A judge has for the first time ruled that January 6th was an insurrection and on that basis removed a pro-Trump elected official from office. The office is a county commission seat, and the elected official was present on January 6th.
The specific act of "insurrection" of which he was found guilty was misdemeanor trespass. He entered parts of the Capitol grounds and, by his own admission, led a prayer rally there. He is now barred for life from holding any office under the United States by the Constitution's 14th Amendment, assuming that this ruling withstands review.
4 comments:
It'll be interesting to see how far it goes before an appeal overturns this.
Eric Hines
Indeed, we shall all be interested to see if this is allowed to stand -- and to see how many stand up to embrace it. Normally even a felon is only stripped of his own right to vote. Here everyone, convicted or not, is being stripped of a right to vote for him: and for not even going inside the Capitol, but merely crossing onto public land of which he is a partial owner, for the purpose of protected 1st Amendment activity that would have drawn others out of the riot and into prayer.
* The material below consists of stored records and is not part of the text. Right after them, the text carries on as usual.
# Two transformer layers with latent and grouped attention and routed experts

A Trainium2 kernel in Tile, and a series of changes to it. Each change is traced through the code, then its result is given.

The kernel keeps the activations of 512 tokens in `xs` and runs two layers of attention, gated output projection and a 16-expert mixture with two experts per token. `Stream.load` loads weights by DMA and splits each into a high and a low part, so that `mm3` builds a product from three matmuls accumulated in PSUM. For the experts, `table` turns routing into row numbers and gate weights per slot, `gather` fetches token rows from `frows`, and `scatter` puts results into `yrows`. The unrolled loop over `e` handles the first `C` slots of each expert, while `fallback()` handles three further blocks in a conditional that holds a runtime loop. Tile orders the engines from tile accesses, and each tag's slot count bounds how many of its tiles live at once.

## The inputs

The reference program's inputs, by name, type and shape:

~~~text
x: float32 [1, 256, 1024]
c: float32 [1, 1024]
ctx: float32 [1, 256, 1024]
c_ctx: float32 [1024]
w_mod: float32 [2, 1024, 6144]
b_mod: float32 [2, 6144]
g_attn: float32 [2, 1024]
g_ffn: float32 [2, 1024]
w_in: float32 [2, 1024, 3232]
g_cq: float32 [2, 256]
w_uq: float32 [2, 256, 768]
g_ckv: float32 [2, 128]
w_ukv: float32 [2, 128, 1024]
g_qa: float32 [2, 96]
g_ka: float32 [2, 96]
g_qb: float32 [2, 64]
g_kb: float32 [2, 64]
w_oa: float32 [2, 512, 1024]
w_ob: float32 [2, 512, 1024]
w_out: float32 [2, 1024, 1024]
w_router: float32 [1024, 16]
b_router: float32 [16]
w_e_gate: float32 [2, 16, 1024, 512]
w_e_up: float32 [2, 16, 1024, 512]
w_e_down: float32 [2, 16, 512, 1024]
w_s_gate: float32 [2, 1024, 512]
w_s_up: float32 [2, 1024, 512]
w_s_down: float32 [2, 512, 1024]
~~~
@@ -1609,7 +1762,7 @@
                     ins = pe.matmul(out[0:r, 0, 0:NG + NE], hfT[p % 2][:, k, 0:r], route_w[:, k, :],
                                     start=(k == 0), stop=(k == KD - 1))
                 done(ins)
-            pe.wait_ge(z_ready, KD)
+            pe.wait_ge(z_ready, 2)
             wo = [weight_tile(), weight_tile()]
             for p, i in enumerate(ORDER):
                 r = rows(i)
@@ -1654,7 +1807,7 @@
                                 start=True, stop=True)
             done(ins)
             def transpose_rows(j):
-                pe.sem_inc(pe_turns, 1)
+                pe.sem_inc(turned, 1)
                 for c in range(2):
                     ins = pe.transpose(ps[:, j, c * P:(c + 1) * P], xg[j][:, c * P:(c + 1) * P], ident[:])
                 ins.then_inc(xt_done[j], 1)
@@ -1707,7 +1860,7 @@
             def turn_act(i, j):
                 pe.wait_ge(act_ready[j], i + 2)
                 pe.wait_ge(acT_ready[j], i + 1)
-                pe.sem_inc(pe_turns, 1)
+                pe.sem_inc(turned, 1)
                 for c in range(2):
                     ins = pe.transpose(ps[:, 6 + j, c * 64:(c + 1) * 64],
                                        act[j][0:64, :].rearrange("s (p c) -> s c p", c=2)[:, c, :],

It presents an interesting backdrop regarding the situation currently surrounding former President Donald Trump, also.
Some on the Left are suggesting--hoping--that an indictment of Trump would legally block him from running for President in 2024, and others on the Left are insisting that, no, a conviction would be required.
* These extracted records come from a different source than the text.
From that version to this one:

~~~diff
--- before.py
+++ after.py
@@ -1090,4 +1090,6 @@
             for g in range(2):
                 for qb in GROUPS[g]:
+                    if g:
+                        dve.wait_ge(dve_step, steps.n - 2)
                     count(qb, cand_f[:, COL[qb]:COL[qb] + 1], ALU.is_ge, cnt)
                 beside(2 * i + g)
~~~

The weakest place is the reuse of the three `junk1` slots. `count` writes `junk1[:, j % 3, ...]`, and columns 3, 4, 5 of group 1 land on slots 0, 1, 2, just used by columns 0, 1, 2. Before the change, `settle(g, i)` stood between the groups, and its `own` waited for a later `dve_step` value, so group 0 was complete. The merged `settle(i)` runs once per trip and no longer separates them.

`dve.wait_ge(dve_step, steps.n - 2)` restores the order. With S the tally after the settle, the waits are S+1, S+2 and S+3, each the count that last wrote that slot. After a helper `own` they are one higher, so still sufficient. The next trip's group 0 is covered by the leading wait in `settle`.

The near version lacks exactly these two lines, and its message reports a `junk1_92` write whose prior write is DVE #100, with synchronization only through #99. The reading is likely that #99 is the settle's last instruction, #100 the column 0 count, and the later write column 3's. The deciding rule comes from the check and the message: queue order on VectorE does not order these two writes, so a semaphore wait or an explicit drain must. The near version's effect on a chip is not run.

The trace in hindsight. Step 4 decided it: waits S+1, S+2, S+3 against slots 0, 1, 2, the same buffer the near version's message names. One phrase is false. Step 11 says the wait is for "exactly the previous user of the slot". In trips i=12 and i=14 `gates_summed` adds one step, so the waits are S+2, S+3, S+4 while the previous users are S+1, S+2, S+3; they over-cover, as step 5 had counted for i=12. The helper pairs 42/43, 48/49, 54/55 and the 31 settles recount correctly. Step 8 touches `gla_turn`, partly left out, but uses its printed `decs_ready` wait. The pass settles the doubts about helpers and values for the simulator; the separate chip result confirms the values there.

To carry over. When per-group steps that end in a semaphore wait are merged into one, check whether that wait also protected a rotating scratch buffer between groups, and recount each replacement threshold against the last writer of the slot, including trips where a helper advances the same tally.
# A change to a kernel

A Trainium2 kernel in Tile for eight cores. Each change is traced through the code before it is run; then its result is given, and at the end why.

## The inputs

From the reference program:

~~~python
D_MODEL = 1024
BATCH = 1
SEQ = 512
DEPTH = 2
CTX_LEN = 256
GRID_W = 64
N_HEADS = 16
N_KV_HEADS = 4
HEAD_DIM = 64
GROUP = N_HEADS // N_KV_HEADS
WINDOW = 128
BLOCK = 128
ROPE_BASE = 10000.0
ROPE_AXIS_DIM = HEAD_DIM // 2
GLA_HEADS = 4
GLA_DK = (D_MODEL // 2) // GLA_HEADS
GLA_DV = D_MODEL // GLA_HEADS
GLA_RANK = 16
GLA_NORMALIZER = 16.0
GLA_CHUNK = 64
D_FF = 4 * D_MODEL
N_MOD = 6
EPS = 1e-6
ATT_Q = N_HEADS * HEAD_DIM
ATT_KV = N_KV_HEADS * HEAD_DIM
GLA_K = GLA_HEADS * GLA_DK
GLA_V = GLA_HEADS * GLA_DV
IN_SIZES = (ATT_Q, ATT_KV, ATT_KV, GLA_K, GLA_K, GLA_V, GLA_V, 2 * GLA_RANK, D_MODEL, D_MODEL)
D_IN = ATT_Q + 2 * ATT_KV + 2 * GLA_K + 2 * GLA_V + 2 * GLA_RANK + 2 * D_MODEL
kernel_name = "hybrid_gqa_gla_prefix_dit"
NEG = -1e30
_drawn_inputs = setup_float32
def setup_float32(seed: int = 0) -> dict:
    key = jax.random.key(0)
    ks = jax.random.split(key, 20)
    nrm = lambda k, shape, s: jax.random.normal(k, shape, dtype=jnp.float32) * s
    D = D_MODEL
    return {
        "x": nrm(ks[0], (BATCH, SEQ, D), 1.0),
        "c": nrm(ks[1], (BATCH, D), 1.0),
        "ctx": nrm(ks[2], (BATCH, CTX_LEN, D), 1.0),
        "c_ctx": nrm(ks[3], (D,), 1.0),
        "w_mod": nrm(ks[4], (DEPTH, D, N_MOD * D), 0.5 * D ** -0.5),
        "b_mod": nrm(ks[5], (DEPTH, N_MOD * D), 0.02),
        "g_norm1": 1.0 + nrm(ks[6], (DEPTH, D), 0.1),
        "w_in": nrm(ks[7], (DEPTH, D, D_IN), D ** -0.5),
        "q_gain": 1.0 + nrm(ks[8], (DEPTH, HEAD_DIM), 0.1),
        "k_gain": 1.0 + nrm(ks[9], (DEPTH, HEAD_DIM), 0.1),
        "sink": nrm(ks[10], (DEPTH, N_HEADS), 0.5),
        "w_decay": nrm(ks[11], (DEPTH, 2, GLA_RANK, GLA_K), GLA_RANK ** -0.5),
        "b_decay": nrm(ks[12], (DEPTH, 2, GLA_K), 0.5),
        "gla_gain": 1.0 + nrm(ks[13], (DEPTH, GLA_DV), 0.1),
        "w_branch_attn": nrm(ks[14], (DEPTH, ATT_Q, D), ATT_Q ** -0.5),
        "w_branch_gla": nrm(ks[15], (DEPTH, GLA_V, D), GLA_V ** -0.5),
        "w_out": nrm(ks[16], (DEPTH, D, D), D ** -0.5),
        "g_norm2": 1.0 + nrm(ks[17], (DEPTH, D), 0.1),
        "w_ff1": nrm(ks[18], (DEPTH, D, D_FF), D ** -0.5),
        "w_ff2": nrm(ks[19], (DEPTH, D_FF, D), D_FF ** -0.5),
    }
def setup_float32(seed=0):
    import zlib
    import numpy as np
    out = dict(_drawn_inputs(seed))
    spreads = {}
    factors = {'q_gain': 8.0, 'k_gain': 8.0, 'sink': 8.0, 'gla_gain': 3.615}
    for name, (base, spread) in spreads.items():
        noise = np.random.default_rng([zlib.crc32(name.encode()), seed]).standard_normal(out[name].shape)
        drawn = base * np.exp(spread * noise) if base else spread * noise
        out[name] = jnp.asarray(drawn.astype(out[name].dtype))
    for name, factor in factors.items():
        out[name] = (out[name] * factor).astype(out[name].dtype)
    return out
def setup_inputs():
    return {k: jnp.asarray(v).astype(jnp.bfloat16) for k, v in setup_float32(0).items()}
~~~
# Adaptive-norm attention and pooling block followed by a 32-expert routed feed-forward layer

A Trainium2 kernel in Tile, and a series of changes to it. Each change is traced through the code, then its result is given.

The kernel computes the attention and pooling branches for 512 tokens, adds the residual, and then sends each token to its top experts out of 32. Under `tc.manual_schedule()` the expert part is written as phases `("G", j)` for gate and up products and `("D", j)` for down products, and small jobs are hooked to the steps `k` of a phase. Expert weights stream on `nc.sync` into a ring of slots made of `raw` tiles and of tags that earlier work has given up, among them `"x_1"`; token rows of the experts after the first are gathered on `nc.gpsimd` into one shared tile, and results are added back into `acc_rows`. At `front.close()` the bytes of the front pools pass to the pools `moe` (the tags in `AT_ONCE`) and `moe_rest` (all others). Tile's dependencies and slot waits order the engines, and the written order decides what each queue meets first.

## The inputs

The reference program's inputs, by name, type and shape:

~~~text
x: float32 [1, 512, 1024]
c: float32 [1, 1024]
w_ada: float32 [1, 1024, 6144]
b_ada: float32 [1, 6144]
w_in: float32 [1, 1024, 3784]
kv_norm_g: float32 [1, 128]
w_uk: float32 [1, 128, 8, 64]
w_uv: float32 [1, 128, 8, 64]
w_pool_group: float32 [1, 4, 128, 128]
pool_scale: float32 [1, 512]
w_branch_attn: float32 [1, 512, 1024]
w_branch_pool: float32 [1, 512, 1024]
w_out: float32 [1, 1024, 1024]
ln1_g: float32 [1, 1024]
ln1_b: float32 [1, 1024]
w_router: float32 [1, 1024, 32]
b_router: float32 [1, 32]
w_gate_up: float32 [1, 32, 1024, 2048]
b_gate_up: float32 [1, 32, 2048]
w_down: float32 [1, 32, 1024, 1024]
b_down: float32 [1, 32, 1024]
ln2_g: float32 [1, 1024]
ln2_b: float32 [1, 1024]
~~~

More sensible folks are pointing out that, well, there's nothing in our Constitution that says he--or any indictee or convicted--could not run and if elected could not serve. They point out that our Constitution lays out the only criteria governing a Presidential candidate's eligibility and, further, that the Supreme Court has already said States cannot (not may not) add limits to those criteria.
Eric Hines
Can't wait to see the true believers heads explode when this gets overturned.